The world is full of wonders. But they become more wonderful, not less, when science observes them.
Amidst all the talk of dumbing down one unforeseen boon has been the rise of science on TV. Thanks to the likes of Brian Cox, Robert Winston and the evergreen David Attenborough hardly a week passes by without at least an hours worth of engaging intelligent yet populist science on one of the major channels.
Channel 4 have got the big hitters in for their Genius Of Britain series. Stephen Hawking, Richard Dawkins, the aforementioned Attenborough & Winston and Jim Al-Khalili.
It’s a potted history of, scientifically, what made Britain great. Starting in 1664 with Attenborough uncovering another side to Christopher Wren. As if designing St Pauls Cathedral and the Sheldonian wasn’t enough for one lifetime – Wren also pioneered the very concept of experimentation, disproved the then popular theory that the spleen was as vital to life as the brain and, after dissecting a horse’s eye, invented a telescope powerful enough to observe the surface of the moon.
We’ve hardly had time to take in the enormity of all this before the baton switches to Dawkins promoting the case for Robert Hooke, a chippy prickly hunchback who once lived in the basement of London’s monument, whose peerless work with microscopes and intricate drawings of fleas led to a whole new field of science – microbiology.
Away from Oxford academia, Robert Boyle had decamped to the countryside to escape plague ridden London. Everyones favourite hand drier genius James Dyson takes up the story of Boyle and Hooke together inventing the air pump. The death of one small bird later taught us that air was essential to life and though invisible did exist. A realization that took us on to the scientific journey we are still travelling on today.

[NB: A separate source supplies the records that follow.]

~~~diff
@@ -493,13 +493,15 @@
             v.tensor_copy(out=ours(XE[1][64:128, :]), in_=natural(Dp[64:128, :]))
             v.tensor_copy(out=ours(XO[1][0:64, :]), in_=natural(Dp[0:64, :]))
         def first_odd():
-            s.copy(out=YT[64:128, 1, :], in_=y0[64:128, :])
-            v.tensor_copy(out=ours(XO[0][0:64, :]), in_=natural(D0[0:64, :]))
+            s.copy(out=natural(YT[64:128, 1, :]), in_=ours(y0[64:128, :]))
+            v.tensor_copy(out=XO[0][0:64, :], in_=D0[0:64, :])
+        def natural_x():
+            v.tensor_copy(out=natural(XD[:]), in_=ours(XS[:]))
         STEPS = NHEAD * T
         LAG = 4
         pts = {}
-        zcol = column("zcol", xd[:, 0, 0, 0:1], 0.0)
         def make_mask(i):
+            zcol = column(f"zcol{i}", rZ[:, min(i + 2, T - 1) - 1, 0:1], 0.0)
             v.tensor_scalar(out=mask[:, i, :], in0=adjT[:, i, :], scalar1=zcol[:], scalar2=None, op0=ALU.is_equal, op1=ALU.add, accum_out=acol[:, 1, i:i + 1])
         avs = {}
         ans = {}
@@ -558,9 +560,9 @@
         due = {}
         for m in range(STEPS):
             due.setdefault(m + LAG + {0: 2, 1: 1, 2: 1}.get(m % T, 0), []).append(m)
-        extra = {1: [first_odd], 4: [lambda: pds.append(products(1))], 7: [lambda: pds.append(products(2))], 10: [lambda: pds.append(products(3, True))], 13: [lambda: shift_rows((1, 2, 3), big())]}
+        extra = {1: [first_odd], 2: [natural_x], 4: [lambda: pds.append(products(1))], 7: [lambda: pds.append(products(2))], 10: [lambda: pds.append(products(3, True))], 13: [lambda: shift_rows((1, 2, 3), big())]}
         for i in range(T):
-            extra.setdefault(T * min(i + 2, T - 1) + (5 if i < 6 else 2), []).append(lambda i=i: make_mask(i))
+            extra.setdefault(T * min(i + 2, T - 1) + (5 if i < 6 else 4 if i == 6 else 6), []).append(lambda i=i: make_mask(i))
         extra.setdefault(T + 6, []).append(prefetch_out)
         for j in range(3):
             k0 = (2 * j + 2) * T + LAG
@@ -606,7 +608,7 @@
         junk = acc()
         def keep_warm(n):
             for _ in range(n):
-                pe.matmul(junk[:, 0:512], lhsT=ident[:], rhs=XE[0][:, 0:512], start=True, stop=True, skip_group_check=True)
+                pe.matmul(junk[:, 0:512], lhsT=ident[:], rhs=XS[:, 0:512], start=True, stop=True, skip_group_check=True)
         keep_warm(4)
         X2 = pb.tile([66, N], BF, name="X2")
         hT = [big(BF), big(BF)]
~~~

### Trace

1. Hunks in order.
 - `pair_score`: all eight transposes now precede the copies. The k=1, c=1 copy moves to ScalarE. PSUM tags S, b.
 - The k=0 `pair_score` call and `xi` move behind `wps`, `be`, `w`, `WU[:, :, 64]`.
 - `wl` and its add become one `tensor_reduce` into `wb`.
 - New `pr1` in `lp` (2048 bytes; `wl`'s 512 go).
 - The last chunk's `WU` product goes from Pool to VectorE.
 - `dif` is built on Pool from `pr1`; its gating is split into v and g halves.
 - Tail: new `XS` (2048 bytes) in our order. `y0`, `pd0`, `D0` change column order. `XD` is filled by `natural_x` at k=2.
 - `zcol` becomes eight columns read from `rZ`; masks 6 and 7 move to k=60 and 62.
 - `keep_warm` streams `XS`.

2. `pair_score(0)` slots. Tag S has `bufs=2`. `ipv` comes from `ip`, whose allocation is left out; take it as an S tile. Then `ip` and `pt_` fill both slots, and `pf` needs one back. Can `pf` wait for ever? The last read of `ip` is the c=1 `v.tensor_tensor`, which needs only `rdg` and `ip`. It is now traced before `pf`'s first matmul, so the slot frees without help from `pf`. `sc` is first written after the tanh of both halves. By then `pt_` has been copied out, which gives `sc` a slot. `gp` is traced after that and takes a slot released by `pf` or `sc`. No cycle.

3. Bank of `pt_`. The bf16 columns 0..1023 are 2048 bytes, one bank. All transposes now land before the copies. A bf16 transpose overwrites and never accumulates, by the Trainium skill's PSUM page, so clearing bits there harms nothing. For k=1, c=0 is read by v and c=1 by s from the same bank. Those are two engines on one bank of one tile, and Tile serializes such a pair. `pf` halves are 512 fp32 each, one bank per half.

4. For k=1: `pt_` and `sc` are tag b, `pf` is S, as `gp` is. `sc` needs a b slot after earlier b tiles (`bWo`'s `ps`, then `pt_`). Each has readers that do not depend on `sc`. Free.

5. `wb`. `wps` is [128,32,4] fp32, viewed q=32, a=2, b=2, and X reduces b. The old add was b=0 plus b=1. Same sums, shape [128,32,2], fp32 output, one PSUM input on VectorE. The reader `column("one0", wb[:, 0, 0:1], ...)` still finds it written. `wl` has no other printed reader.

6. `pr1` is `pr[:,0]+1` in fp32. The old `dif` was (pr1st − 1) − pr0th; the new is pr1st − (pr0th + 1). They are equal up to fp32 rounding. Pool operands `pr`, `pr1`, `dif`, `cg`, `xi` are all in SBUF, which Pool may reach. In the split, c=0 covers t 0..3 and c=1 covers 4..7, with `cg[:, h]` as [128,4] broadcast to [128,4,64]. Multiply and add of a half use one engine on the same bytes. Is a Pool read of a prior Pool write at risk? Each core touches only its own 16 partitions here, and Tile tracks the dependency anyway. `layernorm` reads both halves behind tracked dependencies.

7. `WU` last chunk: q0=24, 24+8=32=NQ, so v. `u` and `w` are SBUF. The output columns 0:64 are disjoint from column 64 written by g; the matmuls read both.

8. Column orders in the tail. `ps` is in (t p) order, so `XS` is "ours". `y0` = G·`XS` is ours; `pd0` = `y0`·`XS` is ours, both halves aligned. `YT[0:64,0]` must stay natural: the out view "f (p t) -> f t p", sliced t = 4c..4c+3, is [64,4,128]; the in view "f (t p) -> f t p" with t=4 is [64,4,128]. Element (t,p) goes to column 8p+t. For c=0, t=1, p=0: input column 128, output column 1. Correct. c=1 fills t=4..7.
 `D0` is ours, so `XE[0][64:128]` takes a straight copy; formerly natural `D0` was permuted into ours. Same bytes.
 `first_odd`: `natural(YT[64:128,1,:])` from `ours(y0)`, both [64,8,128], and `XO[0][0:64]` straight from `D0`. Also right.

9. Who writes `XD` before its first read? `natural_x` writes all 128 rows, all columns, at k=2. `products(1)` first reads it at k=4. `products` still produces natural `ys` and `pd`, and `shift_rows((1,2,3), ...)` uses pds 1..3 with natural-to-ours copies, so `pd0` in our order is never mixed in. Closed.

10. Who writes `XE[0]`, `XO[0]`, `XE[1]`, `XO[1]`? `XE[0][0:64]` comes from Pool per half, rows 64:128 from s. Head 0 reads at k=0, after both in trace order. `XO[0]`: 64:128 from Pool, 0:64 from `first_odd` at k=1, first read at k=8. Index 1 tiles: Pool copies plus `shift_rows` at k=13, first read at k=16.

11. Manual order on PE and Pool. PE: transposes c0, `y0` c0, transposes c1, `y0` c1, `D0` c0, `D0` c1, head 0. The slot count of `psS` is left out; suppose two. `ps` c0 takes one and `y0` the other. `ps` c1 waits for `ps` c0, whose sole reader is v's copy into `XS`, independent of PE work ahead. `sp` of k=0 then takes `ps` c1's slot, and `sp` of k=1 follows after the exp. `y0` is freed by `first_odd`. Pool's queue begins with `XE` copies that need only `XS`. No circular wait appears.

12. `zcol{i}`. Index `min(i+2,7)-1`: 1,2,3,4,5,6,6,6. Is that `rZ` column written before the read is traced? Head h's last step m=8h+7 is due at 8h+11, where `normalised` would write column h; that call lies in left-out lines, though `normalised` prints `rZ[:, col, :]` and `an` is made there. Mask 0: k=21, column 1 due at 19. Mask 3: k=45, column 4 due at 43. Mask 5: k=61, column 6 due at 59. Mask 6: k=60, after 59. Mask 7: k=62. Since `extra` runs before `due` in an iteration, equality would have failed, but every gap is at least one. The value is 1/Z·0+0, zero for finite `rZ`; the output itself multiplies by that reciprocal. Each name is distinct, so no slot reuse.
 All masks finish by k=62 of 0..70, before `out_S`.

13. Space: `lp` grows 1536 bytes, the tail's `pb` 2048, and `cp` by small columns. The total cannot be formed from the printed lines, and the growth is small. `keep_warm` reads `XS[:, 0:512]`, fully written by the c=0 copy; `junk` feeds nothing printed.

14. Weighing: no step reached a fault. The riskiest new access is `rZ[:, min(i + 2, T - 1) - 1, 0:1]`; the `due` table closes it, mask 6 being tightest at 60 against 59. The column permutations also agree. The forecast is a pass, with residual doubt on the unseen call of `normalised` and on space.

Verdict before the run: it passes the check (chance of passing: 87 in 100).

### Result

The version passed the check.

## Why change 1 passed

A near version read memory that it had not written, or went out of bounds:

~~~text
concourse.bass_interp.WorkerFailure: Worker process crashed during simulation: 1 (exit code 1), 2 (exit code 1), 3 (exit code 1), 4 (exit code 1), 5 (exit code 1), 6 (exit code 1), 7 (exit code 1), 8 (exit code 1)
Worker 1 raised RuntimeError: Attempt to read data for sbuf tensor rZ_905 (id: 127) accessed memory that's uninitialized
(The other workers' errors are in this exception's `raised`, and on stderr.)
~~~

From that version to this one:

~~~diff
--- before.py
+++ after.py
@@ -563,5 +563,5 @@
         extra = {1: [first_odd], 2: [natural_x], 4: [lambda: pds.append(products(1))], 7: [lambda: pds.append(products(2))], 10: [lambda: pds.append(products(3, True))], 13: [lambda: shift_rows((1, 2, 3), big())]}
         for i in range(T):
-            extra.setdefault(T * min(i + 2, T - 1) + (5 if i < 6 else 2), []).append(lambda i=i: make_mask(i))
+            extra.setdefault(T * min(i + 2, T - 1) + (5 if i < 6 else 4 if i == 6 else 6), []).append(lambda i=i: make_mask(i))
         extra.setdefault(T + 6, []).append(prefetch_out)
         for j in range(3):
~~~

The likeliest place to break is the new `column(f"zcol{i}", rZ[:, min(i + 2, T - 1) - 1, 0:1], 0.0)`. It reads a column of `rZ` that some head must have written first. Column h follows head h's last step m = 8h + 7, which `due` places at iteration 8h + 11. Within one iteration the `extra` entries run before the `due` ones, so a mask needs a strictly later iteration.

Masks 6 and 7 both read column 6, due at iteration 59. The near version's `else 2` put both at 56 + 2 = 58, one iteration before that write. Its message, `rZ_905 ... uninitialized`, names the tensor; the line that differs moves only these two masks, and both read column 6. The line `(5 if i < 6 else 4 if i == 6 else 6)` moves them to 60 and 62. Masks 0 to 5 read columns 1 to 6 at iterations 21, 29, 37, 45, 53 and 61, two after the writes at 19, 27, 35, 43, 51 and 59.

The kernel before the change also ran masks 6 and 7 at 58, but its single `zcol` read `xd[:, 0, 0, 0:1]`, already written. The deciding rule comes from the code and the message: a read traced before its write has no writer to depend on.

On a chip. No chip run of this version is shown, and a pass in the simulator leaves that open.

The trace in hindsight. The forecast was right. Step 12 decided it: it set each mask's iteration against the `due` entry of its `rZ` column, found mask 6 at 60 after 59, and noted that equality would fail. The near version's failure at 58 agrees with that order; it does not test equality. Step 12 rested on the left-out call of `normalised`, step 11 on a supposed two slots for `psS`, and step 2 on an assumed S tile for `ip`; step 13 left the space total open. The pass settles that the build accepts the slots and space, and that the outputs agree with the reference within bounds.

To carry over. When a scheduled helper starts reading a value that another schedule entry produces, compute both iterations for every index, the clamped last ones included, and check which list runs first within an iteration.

Across the marshes in Cambridge Isaac Newton spent sleepless nights absorbed in mathematics and alchemy. Jim Al-Khalili winningly narrates this section as the sour and aloof Newton, who preferred to experiment on himself rather than animals, on one occasion inserting a bodkin into his eye, calculates formulae relevant to gravity and optics.
After travelling to London and having a massive fall out with Hooke, Newton found himself back in his Cambridge cloisters forging a partnership with comet namer Edmund Halley. Physicist Kathy Sykes tells how the boozy, smoking, swearing, womanzing pirate fighter Halley, while still in his early twenties, mapped the southern skies from his base in St.Helena thus impoving naval navigation.
Fast forward to the 18th century and Attenborough is blowing the trumpet for unsung hero Sir Joseph Banks – the maverick botanist who ventured to Tahiti with Captain Cook on The Endeavour to observe Venus in front of the sun to calculate longitude.
While Cook and Banks sailed the seas James Watt was struggling with prototype steam engines in his Glasgow workshop. It was worth it though as eventually his invention paved the way for a little thing called electricity and kickstarted the Industrial Revolution making Britain the most powerful nation on Earth.
Not that it must’ve seemed that way to John Hunter who scoured London’s backstreets trading in corpses. The avuncular moustachioed Robert Winston explains how Hunter strived to drag surgery into the future by advancing dissection techniques and making accurate anatomical maps earning himself a reputation as the surgeon least likely to kill you!
Hunter also taught Gloucestershire doctor Edward Jenner whose smallpox vaccine, it has been argued, possibly saved more lives than any other medical advance in the history of the world.
The eccentric and shy Henry Cavendish identified and isolated hydrogen allowing people, for the very first time, to see the world from above in hot air balloons.
Cavendish’s friend the revolutionary theologian and scientist Joseph Priestley, after accidentally inventing soda water, discovered (with the aid of some mice and spinach) oxygen:the secret of life itself and laid down the foundations of chemistry.
All great men – and worthy of a great series – which, luckily, this is. Packed full of astonishing facts and entertaining yet educational too. The stories threaded together lovingly and coherently. The presenters are all well informed, enthusiastic and have a great passion for science. These are people you’d love to have teaching your kids. Why, it’s almost enough to make you feel patriotic.